Capture the graphics API and GPU

Graphics crashes are a distinct Stride crash source, and they cluster by graphics API and GPU, so capture which graphics API is in use, DirectX, Vulkan, or OpenGL, and the GPU and driver, with every crash. A graphics crash on one API or one GPU family points at an API-specific or hardware-specific issue, which the graphics context reveals.

Because Stride can use different graphics APIs depending on the platform and configuration, a crash specific to one API is a graphics-backend issue for that API, perhaps a shader or rendering feature that behaves differently across DirectX, Vulkan, and OpenGL. Capturing the graphics API alongside the GPU and driver lets you see when a crash is graphics-related and which API and hardware it affects, distinguishing a graphics-backend crash from a logic exception. This graphics context is what makes the graphics crashes of a Stride game, which the readable C# exceptions alone do not fully explain, diagnosable.

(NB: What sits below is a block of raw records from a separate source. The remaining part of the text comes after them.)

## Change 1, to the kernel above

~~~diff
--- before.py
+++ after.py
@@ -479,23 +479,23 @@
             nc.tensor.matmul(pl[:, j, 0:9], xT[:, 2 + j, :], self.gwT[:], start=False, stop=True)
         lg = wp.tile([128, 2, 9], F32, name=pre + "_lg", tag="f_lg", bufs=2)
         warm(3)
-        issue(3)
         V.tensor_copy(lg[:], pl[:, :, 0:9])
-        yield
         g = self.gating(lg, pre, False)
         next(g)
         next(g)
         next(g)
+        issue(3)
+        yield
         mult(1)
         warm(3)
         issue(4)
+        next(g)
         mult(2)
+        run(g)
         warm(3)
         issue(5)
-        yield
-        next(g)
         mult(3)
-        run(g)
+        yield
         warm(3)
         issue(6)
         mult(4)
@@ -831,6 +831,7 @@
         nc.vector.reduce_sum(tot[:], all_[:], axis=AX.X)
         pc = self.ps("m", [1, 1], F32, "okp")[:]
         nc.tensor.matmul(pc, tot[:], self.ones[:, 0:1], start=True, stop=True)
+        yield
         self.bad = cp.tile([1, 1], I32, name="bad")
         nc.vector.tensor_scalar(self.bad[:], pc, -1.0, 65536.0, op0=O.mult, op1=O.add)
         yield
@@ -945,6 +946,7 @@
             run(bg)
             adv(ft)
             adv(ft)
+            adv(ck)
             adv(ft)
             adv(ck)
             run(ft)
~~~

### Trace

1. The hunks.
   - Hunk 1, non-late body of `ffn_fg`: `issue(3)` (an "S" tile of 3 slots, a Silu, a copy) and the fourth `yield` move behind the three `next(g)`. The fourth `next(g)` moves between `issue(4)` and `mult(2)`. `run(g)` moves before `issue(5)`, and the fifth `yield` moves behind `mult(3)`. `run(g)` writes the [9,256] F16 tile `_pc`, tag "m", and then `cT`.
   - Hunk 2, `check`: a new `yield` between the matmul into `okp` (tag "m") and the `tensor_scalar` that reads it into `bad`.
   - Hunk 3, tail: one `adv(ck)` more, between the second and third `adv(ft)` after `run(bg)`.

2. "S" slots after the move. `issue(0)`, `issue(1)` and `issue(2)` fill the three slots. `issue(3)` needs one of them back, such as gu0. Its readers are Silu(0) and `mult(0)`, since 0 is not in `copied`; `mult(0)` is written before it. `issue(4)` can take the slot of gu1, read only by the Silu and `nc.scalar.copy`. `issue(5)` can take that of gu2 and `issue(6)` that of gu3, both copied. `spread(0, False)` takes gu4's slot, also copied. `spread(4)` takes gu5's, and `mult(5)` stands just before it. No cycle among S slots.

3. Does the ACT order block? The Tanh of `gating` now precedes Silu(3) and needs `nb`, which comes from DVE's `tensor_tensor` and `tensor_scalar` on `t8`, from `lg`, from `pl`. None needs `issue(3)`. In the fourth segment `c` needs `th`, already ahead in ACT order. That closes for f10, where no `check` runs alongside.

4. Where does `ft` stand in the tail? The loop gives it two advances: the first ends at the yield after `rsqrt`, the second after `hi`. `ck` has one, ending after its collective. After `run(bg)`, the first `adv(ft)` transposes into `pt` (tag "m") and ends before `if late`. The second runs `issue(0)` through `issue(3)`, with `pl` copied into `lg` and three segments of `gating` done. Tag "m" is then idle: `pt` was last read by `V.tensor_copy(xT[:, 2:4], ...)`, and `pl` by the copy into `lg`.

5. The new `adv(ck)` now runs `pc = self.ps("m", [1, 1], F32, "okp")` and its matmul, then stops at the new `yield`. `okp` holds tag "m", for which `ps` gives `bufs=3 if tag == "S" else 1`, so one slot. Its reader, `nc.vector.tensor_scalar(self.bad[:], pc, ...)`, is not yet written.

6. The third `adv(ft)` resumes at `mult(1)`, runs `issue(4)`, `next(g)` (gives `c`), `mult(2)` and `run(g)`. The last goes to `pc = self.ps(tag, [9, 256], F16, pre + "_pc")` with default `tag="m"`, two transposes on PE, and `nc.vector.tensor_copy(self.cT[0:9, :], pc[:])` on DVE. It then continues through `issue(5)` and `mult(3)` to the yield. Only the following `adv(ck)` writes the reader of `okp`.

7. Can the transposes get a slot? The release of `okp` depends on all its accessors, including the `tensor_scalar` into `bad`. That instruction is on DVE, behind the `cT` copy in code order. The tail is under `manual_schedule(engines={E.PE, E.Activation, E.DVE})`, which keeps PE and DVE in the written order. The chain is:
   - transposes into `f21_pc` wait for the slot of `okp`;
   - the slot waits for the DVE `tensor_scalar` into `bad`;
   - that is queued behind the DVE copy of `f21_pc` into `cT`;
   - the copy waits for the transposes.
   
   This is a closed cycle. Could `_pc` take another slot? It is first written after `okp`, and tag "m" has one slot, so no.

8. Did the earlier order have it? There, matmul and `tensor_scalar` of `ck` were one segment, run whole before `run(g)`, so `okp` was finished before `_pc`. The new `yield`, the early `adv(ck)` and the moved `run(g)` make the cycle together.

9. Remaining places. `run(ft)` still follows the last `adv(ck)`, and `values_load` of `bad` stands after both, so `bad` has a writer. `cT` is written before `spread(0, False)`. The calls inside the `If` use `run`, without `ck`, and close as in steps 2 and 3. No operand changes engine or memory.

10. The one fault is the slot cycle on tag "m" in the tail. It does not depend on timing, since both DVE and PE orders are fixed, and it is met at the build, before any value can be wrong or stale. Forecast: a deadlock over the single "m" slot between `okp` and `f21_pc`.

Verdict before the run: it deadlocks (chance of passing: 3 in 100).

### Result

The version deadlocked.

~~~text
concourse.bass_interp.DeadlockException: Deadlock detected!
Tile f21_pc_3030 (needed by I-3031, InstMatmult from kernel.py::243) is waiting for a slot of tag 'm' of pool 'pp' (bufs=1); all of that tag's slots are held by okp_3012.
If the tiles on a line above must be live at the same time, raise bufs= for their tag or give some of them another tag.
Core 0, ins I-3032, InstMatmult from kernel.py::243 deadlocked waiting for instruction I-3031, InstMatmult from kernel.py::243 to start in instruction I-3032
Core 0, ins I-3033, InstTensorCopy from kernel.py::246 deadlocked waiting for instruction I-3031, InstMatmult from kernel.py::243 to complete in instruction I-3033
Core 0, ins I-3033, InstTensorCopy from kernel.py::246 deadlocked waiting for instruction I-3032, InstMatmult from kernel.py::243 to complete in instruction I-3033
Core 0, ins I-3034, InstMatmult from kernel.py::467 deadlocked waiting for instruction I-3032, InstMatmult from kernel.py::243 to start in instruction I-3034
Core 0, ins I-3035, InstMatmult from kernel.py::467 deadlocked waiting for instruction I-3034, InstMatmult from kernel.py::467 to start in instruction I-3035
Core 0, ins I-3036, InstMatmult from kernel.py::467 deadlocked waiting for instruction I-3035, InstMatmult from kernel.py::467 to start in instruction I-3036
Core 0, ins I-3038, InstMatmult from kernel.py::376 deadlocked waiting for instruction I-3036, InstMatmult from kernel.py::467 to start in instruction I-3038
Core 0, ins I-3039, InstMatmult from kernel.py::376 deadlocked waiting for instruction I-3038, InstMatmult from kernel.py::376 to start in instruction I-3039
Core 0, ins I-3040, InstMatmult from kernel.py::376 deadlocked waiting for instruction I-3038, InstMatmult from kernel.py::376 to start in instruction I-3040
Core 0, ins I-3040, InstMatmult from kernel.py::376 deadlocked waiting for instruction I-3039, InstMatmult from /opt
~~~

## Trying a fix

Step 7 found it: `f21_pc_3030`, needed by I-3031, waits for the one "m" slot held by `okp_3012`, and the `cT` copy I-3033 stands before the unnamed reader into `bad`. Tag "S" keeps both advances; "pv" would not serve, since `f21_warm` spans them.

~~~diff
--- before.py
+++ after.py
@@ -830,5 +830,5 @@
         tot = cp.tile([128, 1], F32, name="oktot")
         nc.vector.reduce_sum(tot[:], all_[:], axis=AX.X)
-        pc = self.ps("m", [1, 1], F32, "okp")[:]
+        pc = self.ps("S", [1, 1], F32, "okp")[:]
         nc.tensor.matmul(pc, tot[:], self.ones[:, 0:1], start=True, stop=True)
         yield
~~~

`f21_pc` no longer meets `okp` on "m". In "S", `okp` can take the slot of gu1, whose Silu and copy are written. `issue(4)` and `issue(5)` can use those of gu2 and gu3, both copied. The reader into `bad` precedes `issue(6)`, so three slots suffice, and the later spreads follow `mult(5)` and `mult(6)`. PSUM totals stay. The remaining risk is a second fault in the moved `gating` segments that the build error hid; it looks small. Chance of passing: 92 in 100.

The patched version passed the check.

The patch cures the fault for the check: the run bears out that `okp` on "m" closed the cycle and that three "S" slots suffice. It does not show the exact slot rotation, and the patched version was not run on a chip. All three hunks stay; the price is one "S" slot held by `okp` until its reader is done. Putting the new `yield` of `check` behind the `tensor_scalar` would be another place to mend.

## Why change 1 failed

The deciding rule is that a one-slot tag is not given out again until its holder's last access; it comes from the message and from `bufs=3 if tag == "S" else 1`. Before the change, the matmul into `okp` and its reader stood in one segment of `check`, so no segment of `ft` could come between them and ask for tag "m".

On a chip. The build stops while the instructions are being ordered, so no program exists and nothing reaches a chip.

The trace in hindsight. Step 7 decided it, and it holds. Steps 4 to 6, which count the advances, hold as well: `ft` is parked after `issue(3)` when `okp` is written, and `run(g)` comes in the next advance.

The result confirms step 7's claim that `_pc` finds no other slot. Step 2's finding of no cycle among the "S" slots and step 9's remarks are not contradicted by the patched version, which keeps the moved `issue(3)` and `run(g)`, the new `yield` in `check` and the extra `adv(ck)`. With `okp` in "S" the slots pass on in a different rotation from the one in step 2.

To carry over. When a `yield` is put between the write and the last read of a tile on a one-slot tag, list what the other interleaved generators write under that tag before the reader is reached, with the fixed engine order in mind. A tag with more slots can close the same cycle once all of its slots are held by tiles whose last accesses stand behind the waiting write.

Capture the platform context

Stride games run across platforms, and crashes can be platform-specific, so capture the platform and OS with every crash. A crash that appears only on one platform points at a platform-specific issue, perhaps in how the .NET runtime, the engine, or the graphics backend behaves there, and the platform context is what lets you see it.

Capture the build configuration too, debug versus release, since .NET release builds optimize and behave differently from debug builds, and a release-only crash points at an optimization-related issue. The platform and build context, layered on the graphics context, gives you the full environment for a Stride crash: the platform it ran on, the graphics API and GPU, and the build configuration. Together with the readable C# exception, this context lets you interpret a Stride crash fully, distinguishing a logic bug from a graphics, platform, or configuration-specific issue.

Setting it up with Bugnet

Bugnet captures Stride crashes by hooking the .NET exception handling, recording the full exception chain and stack trace, and you attach the graphics API, GPU, platform, and build configuration as custom fields. Reports flow into one dashboard where you can see your Stride game crashes with the context that distinguishes logic, graphics, and platform issues.

Add custom fields for your game state and group identical exceptions into occurrence counts. Because Stride combines readable .NET exceptions with a multi-API graphics backend, the captured graphics-and-platform context is especially valuable: it lets you see whether a crash is an ordinary C# logic bug, a graphics-backend issue specific to an API or GPU, or a platform-specific problem, which determines how you fix it. The readable stack traces plus the graphics and platform context make Stride crashes highly diagnosable from the dashboard.

Test across graphics configurations

Because Stride graphics crashes cluster by API and GPU, test across the graphics configurations your players will use, the different APIs Stride may select and a range of GPUs, since a shader or rendering feature that works on one API or GPU can fail on another. Testing across graphics configurations catches the API-specific and hardware-specific graphics crashes that a single test setup would miss.

Pair that testing with your captured crash data, which surfaces the graphics and platform crashes across the full range of APIs, GPUs, and platforms your players run, which you cannot all test. Your testing exercises the main graphics configurations, and the captured data reveals the hardware-specific issues across the diversity of player setups. Together they let you ship a Stride game that holds up across the graphics backends and hardware it runs on, with the graphics-specific crashes, where the modern multi-API backend most often introduces failures, kept under control.

Stride is C# with a modern multi-API graphics backend. Capture the readable exceptions and the graphics API and GPU.